What to do
Pull every line containing "root" from the data.
Start of Data
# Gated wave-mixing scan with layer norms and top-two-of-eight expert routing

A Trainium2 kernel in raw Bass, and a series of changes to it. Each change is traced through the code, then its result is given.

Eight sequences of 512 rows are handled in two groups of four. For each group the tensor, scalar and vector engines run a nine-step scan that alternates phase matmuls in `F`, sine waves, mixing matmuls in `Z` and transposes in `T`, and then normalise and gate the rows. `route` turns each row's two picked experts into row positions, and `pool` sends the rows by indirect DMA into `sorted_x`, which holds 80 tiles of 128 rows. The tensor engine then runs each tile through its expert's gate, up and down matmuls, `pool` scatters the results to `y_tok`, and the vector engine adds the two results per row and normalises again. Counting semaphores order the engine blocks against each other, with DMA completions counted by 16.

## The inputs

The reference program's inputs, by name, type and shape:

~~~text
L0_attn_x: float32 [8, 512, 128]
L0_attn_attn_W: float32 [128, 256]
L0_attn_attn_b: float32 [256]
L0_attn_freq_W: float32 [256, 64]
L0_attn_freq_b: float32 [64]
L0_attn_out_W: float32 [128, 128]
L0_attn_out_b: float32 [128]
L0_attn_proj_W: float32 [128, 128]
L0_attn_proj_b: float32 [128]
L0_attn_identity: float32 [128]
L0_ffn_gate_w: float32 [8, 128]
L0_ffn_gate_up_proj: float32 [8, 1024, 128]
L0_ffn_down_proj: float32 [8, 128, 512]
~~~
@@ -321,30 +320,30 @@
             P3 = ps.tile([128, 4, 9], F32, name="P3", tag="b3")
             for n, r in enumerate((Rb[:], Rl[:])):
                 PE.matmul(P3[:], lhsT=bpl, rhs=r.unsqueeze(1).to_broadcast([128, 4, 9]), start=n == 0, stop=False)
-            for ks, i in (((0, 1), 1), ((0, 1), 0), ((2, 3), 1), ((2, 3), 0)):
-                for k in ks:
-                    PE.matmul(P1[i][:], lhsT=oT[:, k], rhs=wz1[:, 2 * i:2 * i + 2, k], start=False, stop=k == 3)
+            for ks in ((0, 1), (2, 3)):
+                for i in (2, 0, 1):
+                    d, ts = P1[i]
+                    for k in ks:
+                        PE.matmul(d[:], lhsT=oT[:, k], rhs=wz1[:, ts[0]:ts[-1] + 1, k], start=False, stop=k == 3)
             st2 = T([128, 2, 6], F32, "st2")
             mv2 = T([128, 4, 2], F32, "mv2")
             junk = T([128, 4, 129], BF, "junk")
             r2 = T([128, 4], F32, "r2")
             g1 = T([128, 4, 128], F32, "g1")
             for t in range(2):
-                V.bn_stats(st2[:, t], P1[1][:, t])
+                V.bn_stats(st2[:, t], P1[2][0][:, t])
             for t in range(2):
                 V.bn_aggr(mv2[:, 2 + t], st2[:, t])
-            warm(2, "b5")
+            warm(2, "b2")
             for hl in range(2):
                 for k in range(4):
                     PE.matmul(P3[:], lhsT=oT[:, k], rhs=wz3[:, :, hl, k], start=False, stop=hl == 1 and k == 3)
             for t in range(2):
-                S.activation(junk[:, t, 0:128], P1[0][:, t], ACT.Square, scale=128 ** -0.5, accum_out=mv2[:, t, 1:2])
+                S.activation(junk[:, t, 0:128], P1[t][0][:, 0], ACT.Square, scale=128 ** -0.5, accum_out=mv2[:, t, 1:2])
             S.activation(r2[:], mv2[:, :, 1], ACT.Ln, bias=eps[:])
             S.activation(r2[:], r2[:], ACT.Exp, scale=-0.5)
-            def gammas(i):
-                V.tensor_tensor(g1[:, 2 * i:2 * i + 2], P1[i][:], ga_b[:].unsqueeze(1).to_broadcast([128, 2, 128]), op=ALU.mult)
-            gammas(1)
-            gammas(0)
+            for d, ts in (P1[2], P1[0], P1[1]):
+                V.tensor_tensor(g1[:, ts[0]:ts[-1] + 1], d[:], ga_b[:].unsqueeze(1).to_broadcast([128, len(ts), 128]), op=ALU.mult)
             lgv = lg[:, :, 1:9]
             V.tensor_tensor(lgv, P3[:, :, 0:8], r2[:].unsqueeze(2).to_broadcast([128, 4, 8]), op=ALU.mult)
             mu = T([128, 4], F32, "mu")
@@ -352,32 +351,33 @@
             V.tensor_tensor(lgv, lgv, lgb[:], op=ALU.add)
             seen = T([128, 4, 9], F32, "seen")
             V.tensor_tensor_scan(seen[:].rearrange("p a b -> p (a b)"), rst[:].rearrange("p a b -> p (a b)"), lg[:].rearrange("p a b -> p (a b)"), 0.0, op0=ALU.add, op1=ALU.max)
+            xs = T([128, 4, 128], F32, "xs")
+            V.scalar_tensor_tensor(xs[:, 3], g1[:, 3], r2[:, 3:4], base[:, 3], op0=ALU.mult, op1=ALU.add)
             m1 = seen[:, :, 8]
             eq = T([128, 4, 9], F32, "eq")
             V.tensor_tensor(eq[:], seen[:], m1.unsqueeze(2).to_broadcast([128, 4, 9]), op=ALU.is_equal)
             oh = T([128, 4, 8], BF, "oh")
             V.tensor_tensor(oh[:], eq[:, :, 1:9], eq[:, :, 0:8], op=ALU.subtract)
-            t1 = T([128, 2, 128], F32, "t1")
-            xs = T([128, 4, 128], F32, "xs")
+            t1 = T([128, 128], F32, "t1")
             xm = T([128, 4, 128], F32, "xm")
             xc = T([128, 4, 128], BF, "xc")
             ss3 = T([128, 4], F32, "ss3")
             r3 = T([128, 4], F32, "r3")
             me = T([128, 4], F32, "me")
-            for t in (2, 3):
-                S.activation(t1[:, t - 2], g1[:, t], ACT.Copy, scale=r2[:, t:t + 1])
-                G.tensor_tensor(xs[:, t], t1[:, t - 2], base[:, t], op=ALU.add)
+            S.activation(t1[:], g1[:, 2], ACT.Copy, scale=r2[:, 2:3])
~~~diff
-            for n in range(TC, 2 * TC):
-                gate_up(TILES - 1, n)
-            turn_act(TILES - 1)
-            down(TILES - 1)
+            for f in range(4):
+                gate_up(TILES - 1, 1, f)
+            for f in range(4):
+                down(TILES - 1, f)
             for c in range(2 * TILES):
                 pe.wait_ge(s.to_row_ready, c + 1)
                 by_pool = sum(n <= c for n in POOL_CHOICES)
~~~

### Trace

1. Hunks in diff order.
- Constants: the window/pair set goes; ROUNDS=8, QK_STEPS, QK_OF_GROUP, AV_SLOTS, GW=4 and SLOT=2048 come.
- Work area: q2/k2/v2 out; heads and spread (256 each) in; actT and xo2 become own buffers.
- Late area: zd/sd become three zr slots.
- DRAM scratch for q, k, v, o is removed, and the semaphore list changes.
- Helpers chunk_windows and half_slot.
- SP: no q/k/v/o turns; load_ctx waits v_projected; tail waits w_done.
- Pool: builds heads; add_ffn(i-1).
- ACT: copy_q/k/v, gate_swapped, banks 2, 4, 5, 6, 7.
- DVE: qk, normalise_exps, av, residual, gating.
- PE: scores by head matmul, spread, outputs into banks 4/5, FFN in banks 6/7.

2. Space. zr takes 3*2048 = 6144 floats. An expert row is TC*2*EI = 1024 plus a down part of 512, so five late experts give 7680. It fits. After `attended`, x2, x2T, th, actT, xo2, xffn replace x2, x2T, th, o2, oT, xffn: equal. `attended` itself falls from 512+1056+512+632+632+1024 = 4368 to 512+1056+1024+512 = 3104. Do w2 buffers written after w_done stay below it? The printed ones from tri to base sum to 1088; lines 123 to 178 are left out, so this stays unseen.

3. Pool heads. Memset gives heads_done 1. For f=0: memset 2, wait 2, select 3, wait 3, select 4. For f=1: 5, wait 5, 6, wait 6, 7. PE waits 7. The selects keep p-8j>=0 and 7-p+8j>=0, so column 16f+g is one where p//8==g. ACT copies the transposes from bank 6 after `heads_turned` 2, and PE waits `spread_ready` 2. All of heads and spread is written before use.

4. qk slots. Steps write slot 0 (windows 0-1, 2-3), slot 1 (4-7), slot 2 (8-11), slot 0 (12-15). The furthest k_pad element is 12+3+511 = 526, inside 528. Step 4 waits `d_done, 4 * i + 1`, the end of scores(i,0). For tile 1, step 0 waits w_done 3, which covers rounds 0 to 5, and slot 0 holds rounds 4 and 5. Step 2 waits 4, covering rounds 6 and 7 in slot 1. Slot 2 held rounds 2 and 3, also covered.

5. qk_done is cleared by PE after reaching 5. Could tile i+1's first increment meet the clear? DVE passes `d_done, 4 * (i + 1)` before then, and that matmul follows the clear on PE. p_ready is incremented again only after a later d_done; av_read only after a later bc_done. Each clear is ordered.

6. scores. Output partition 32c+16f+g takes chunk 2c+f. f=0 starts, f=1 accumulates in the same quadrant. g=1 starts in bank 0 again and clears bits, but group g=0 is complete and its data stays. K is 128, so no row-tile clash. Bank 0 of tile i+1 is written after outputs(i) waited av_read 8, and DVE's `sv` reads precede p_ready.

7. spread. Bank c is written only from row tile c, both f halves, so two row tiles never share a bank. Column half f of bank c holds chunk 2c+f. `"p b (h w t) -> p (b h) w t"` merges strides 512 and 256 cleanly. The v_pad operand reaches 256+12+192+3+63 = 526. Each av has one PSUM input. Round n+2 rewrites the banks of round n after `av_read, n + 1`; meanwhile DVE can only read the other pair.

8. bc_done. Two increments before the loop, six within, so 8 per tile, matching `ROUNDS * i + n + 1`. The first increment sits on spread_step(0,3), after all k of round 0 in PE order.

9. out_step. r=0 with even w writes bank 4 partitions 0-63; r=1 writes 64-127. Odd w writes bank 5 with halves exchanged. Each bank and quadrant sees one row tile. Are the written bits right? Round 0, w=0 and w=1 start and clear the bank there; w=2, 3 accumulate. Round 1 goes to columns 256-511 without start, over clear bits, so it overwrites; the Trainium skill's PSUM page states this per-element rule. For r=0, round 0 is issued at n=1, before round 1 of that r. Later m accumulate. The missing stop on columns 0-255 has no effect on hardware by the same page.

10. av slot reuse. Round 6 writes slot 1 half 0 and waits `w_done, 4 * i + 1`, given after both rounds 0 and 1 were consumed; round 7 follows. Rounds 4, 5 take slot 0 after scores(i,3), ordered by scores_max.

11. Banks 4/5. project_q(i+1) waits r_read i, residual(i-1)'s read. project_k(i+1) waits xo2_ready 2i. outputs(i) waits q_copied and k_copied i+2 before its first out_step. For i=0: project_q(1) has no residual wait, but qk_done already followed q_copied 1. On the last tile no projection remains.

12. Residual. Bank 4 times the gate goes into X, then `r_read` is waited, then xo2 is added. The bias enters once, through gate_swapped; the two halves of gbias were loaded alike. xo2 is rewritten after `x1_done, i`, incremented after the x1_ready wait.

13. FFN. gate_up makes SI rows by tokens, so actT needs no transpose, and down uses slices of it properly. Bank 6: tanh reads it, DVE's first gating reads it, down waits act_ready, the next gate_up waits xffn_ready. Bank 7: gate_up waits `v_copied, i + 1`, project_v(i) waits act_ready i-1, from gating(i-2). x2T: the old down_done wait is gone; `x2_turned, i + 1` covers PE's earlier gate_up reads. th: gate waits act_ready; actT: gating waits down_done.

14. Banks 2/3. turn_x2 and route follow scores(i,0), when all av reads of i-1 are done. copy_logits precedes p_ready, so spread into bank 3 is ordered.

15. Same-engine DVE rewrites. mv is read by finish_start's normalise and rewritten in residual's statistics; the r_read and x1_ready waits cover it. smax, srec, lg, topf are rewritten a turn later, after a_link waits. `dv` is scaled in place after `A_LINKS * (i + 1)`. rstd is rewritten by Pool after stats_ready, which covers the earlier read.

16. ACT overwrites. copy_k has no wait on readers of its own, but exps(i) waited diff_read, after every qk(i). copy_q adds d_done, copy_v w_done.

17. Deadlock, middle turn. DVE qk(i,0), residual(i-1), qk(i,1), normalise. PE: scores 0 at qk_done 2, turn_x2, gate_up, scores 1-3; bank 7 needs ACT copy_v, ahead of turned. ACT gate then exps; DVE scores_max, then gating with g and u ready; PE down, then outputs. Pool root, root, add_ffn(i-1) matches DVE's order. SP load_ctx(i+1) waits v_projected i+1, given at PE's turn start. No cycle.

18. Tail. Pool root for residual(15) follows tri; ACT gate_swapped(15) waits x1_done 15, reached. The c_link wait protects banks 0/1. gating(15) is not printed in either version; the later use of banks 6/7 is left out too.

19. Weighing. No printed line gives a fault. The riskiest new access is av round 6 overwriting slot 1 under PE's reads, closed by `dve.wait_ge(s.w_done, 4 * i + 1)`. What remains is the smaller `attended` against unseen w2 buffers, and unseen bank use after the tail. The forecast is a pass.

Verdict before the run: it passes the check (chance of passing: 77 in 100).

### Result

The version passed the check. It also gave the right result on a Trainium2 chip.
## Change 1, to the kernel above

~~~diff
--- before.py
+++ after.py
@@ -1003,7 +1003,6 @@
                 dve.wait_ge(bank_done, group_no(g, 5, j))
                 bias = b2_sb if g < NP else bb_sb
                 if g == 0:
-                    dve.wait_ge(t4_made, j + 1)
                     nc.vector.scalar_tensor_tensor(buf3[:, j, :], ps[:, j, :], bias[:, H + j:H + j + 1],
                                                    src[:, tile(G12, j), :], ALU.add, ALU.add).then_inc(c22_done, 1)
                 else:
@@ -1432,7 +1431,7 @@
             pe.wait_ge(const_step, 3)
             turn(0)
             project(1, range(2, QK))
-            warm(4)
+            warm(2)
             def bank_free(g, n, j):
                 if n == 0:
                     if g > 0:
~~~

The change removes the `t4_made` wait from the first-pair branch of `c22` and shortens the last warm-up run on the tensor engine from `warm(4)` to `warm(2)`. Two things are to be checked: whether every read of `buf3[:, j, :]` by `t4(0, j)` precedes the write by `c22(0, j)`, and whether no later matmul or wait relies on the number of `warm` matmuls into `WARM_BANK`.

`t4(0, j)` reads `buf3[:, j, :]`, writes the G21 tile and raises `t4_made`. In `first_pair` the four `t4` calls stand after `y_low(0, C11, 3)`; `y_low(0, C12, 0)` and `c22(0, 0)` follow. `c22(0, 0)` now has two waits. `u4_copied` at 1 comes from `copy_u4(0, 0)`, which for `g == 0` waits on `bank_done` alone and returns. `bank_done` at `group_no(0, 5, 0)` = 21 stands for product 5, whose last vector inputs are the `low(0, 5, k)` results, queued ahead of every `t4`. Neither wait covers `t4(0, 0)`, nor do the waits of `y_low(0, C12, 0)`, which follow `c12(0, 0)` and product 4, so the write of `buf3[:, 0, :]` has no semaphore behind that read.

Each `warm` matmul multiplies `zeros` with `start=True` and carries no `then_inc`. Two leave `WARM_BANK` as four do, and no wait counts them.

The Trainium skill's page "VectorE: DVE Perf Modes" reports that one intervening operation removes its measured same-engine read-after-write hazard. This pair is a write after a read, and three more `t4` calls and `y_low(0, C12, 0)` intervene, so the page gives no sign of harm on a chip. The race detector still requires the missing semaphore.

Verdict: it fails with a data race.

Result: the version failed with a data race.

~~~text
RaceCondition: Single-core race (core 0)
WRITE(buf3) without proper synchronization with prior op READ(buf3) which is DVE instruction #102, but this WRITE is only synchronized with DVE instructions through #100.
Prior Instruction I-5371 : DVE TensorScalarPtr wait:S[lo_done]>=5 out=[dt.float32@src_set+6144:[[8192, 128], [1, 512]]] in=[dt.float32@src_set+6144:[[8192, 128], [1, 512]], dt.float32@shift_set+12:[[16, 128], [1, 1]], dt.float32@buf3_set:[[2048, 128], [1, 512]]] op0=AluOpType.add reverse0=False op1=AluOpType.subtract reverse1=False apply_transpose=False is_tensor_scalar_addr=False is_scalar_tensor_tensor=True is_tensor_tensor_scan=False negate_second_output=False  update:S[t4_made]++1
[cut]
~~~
End of Data
Your solution
17. Deadlock, middle turn. DVE qk(i,0), residual(i-1), qk(i,1), normalise. PE: scores 0 at qk_done 2, turn_x2, gate_up, scores 1-3; bank 7 needs ACT copy_v, ahead of turned. ACT gate then exps; DVE scores_max, then gating with g and u ready; PE down, then outputs. Pool root, root, add_ffn(i-1) matches DVE's order. SP load_ctx(i+1) waits v_projected i+1, given at PE's turn start. No cycle.
18. Tail. Pool root for residual(15) follows tri; ACT gate_swapped(15) waits x1_done 15, reached. The c_link wait protects banks 0/1. gating(15) is not printed in either version; the later use of banks 6/7 is left out too.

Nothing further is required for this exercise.